The answer should be one number: the count of lines in the listing below with "change" in them.

%%

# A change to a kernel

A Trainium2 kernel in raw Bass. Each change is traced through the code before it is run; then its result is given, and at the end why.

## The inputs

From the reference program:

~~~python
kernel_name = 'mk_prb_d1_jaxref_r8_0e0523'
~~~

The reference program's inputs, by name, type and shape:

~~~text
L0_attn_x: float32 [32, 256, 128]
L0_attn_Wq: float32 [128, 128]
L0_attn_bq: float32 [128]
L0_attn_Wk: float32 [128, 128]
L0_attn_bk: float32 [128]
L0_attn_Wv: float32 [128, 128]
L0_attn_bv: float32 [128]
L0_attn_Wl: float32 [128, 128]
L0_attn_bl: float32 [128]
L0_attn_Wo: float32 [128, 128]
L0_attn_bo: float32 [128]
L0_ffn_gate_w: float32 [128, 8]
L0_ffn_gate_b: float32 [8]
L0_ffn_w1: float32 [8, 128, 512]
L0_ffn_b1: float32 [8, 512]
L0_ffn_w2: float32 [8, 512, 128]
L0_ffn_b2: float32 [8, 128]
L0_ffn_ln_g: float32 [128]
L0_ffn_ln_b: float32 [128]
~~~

%%

**Response area:** 2